Quale sia la vanità del vuoto probabilmente resterà un mistero anche dopo aver ascoltato il cd, ma è certo che il nuovo e primo album di questa band partenopea insegue il vuoto soprattutto nelle pause, negli stacchi, nel dosaggio dei tempi degli arpeggi, che permettono all’album di avere sfumature invidiabili anche per band più affermate del circuito nostrano.
Non c’è rumore, né ostentazione nel cuore di questo lavoro, ma si nota sin dal primo ascolto che c’è tanta ricerca. Tanta ricerca, tanto lavoro di rifinitura, tanta pulizia nei suoni, grazie anche all’ottimo lavoro del produttore e fonico Alfonso La Verghetta.
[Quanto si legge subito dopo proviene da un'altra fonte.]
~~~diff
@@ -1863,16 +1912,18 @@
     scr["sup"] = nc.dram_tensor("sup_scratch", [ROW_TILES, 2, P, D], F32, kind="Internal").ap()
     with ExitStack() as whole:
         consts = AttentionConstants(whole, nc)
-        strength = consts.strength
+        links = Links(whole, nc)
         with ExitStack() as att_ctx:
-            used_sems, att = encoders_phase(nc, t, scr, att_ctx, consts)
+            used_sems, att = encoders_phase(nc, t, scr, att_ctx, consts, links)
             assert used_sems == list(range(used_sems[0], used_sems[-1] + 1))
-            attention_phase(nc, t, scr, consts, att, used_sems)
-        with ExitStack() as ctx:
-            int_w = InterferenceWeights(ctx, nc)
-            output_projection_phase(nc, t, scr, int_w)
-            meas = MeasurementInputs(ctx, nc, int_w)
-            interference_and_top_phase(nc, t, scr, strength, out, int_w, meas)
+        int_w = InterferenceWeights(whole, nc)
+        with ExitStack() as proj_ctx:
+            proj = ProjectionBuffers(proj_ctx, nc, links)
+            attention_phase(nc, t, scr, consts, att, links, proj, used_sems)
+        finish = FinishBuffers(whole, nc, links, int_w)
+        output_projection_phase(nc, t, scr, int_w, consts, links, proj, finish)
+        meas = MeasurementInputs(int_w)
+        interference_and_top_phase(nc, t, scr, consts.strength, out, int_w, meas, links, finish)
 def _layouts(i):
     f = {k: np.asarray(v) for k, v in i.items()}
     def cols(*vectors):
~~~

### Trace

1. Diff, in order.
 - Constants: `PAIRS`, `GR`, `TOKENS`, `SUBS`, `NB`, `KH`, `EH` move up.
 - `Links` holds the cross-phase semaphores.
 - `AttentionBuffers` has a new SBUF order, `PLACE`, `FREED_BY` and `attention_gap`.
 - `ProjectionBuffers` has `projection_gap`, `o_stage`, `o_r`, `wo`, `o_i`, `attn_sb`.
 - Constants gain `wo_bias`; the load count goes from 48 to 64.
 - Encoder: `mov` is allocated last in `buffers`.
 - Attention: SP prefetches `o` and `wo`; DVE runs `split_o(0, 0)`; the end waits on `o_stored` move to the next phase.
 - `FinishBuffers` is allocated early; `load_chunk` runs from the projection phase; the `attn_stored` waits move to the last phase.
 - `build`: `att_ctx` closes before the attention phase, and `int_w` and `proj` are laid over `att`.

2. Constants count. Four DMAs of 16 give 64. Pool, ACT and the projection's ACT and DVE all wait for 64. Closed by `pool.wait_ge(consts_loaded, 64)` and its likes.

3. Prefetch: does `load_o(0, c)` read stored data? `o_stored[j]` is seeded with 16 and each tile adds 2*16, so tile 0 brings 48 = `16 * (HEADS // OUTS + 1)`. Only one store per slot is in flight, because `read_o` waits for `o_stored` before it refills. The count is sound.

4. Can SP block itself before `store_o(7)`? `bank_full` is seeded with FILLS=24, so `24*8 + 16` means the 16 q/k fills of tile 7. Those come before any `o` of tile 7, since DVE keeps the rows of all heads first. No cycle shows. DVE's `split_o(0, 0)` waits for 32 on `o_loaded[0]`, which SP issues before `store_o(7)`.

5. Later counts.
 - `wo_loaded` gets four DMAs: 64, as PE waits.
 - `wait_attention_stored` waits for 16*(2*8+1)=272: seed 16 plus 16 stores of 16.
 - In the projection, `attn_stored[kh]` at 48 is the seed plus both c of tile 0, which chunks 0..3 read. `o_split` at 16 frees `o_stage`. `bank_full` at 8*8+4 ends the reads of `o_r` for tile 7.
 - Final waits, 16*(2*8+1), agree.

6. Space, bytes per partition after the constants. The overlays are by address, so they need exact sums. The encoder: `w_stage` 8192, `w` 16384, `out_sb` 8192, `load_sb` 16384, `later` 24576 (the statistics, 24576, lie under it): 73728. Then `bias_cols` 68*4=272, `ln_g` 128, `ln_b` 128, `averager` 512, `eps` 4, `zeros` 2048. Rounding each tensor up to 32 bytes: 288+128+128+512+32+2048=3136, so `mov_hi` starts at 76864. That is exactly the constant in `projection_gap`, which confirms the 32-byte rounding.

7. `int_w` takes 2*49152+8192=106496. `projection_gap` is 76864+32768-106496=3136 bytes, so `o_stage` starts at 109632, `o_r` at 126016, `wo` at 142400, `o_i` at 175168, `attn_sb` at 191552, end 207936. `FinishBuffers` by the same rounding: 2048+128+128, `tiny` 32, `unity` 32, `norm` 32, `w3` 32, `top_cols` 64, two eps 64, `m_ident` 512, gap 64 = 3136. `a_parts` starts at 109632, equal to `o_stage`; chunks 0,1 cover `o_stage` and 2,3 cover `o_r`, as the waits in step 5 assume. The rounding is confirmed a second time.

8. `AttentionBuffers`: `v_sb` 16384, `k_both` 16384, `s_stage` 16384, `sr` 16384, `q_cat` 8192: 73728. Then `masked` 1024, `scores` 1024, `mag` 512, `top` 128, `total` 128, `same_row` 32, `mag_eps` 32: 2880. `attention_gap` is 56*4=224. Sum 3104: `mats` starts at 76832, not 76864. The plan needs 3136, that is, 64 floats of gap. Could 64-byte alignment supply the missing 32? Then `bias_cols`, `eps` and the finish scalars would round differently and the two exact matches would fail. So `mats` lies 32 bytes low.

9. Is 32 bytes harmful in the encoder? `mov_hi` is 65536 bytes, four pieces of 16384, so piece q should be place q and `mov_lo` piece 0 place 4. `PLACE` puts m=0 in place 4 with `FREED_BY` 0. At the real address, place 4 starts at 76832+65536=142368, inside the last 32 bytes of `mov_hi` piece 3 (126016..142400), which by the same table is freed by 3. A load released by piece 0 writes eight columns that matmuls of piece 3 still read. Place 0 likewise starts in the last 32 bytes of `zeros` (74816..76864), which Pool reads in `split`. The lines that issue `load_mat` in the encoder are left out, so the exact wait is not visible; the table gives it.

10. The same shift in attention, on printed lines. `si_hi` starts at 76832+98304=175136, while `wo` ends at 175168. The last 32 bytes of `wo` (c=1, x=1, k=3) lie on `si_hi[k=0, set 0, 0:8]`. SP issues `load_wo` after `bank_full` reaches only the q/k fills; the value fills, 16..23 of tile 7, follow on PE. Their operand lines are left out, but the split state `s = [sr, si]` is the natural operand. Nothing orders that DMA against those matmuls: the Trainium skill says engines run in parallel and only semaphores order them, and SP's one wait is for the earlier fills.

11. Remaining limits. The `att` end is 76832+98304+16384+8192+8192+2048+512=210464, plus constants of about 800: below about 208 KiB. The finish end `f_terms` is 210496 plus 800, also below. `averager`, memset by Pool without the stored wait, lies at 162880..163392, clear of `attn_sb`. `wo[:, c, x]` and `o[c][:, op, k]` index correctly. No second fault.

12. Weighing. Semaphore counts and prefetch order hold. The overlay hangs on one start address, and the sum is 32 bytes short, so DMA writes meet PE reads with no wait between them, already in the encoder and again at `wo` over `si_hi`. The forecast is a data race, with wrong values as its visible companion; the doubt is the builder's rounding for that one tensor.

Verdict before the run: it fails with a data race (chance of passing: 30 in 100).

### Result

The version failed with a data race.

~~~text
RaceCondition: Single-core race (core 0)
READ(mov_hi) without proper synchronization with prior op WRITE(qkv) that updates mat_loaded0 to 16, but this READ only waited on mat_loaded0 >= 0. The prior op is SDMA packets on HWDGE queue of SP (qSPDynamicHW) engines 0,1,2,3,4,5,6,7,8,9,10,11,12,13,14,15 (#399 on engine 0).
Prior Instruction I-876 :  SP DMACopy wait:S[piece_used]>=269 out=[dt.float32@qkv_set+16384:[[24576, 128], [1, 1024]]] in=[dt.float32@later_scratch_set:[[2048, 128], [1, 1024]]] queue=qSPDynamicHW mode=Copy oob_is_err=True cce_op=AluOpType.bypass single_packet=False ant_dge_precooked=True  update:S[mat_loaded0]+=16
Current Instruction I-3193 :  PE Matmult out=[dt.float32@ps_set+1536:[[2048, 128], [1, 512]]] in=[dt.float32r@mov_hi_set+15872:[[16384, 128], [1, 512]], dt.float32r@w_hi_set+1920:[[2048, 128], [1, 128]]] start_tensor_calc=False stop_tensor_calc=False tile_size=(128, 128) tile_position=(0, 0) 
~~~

L’anima pop delle melodie del leader Irvin Vairetti, figlio d’arte di quel Lino Vairetti membro e mente degli Osanna, si sente in alcuni pezzi più leggeri e allegri come Riuscirò, gradevolissima track iniziale, candidabile a singolo per il mercato italiano, Casaoeste, Non userò e I miei Passi. Ma la parte densa dell’album è costituita da quei pezzi (L’Odore della pelle, L’unico dubbio, Criminal Soldier, L’uomo) che inseguono colori notturni e sfumature dark e malinconiche. In questo la parte del leone la fanno le chitarre di Pasquale Capobianco e di Vairetti, ben sorretti dalla sessione ritmica, consapevole e puntuale, Di Nello D’Anna e Marco Caligiuri (già The Collettivo).
I momenti più belli dell’album sono quelli in cui i quattro strumenti dialogano su basi di accordi mai banali, e su ritmi di batteria spesso jazzati (come in Eolo o Casaoeste). E colpisce tanta ricchezza di suono pur in assenza pressoché totale di elettronica, per cui il suono degli Ansiria può a rigore dirsi pop-rock puro, senza contaminazioni.
C’è ancora margine di miglioramento, naturalmente, magari con un’attenzione alla metrica (scrivere e mettere in versi in italiano la musica rock non è mai stato facile e sono cadute in qualche “stonatura” anche band illustri come Litfiba o CSI) mentre i testi sono decisamente suggestivi ma forse un po’ troppo ermetici (caratteristica, anche questa, comune a molte band italiane soprattutto dei tempi recenti).
Spiccano su tutti, come momenti migliori dell’album, le intro arpeggiate di chitarra ne Il vuoto e la sua vanità o di L’odore della pelle, l’assolo finale di Non Userò, e L’uomo, dove davvero testo e musica si fondono in una suggestione fortemente coinvolgente ed emotiva, che spazia su domande esistenziali suggerite dalle bellissime liriche.
Ora dagli Ansiria si attende la prova di conferma, augurando loro che la gestazione sia più facile di quella che loro stessi raccontano per questo primo album. Con tanto di guadagnato per l’intero panorama nostrano di musica indipendente del circuito campano.